● **Problem statement**
Up to and including the line with "4. PSUM banks", copy the records below exactly from their first line.

====== Extracted information

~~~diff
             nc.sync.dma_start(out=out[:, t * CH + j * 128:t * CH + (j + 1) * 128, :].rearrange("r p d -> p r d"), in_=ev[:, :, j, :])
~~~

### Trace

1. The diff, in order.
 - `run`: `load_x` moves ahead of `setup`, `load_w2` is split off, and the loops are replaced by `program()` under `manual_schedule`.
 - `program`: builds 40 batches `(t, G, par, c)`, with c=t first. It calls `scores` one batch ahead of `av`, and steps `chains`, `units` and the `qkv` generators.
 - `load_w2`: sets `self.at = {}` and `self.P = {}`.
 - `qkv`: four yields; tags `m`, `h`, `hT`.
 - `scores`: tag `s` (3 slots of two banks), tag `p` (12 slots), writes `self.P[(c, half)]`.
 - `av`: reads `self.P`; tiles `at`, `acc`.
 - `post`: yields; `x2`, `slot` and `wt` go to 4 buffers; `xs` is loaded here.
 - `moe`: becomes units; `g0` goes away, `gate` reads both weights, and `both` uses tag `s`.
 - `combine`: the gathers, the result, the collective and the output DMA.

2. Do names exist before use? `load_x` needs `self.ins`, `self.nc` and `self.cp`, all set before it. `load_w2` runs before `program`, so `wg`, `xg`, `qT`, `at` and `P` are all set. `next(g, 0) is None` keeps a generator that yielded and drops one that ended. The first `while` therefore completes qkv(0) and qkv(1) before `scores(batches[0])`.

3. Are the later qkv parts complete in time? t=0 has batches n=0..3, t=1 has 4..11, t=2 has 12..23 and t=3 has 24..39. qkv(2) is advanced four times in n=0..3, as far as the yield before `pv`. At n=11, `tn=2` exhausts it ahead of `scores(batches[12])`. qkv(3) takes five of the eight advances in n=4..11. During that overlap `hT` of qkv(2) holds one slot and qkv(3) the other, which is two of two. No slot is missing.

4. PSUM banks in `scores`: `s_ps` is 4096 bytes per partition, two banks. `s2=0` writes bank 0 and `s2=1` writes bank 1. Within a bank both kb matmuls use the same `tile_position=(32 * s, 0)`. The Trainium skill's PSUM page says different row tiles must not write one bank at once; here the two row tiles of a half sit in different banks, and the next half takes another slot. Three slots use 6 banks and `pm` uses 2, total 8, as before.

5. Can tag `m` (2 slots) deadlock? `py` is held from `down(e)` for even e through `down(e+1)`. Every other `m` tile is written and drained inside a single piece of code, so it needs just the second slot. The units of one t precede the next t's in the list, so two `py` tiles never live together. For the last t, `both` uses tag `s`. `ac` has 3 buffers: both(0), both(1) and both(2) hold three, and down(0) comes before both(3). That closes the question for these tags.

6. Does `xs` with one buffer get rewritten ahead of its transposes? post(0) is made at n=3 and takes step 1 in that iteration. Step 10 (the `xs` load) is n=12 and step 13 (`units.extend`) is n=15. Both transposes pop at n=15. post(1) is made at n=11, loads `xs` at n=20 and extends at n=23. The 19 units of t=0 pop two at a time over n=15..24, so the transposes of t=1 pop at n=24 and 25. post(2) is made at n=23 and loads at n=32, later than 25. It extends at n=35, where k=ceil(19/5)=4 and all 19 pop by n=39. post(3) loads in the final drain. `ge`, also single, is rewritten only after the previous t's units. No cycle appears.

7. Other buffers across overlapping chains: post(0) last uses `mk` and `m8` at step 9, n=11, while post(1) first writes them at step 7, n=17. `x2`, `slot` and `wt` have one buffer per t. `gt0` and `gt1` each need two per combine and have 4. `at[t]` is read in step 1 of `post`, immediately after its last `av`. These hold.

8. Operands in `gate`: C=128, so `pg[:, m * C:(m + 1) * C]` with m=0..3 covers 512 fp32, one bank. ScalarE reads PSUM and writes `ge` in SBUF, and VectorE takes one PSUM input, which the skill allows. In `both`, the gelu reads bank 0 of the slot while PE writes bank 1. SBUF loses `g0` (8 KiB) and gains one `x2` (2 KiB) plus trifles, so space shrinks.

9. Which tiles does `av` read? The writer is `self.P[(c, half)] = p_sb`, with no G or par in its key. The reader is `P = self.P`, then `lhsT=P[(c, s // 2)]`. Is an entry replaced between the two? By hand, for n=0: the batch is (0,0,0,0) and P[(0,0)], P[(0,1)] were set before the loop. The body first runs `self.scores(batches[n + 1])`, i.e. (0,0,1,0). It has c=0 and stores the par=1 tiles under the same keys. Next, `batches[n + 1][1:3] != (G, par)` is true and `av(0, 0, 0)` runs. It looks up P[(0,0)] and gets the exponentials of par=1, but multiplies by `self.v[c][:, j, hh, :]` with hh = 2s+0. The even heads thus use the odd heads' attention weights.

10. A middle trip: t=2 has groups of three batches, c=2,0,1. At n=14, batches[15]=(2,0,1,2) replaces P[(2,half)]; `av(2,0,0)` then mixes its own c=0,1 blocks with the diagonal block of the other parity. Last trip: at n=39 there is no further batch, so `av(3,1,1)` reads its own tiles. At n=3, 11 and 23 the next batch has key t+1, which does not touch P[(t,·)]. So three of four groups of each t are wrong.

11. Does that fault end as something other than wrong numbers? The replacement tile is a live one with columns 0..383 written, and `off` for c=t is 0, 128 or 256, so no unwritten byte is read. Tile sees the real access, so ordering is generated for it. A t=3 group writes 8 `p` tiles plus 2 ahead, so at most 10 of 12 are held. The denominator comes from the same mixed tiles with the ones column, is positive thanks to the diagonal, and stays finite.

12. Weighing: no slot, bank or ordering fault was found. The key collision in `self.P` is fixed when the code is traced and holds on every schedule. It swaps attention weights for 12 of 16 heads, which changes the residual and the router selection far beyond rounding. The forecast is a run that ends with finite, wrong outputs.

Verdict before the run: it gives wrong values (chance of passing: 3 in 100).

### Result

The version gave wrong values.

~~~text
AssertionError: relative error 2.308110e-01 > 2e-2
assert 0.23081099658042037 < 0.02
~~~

============

● **Exercise answer**
~~~diff
             nc.sync.dma_start(out=out[:, t * CH + j * 128:t * CH + (j + 1) * 128, :].rearrange("r p d -> p r d"), in_=ev[:, :, j, :])
~~~

### Trace

1. The diff, in order.
 - `run`: `load_x` moves ahead of `setup`, `load_w2` is split off, and the loops are replaced by `program()` under `manual_schedule`.
 - `program`: builds 40 batches `(t, G, par, c)`, with c=t first. It calls `scores` one batch ahead of `av`, and steps `chains`, `units` and the `qkv` generators.
 - `load_w2`: sets `self.at = {}` and `self.P = {}`.
 - `qkv`: four yields; tags `m`, `h`, `hT`.
 - `scores`: tag `s` (3 slots of two banks), tag `p` (12 slots), writes `self.P[(c, half)]`.
 - `av`: reads `self.P`; tiles `at`, `acc`.
 - `post`: yields; `x2`, `slot` and `wt` go to 4 buffers; `xs` is loaded here.
 - `moe`: becomes units; `g0` goes away, `gate` reads both weights, and `both` uses tag `s`.
 - `combine`: the gathers, the result, the collective and the output DMA.

2. Do names exist before use? `load_x` needs `self.ins`, `self.nc` and `self.cp`, all set before it. `load_w2` runs before `program`, so `wg`, `xg`, `qT`, `at` and `P` are all set. `next(g, 0) is None` keeps a generator that yielded and drops one that ended. The first `while` therefore completes qkv(0) and qkv(1) before `scores(batches[0])`.

3. Are the later qkv parts complete in time? t=0 has batches n=0..3, t=1 has 4..11, t=2 has 12..23 and t=3 has 24..39. qkv(2) is advanced four times in n=0..3, as far as the yield before `pv`. At n=11, `tn=2` exhausts it ahead of `scores(batches[12])`. qkv(3) takes five of the eight advances in n=4..11. During that overlap `hT` of qkv(2) holds one slot and qkv(3) the other, which is two of two. No slot is missing.

4. PSUM banks in `scores`: `s_ps` is 4096 bytes per partition, two banks. `s2=0` writes bank 0 and `s2=1` writes bank 1. Within a bank both kb matmuls use the same `tile_position=(32 * s, 0)`. The Trainium skill's PSUM page says different row tiles must not write one bank at once; here the two row tiles of a half sit in different banks, and the next half takes another slot. Three slots use 6 banks and `pm` uses 2, total 8, as before.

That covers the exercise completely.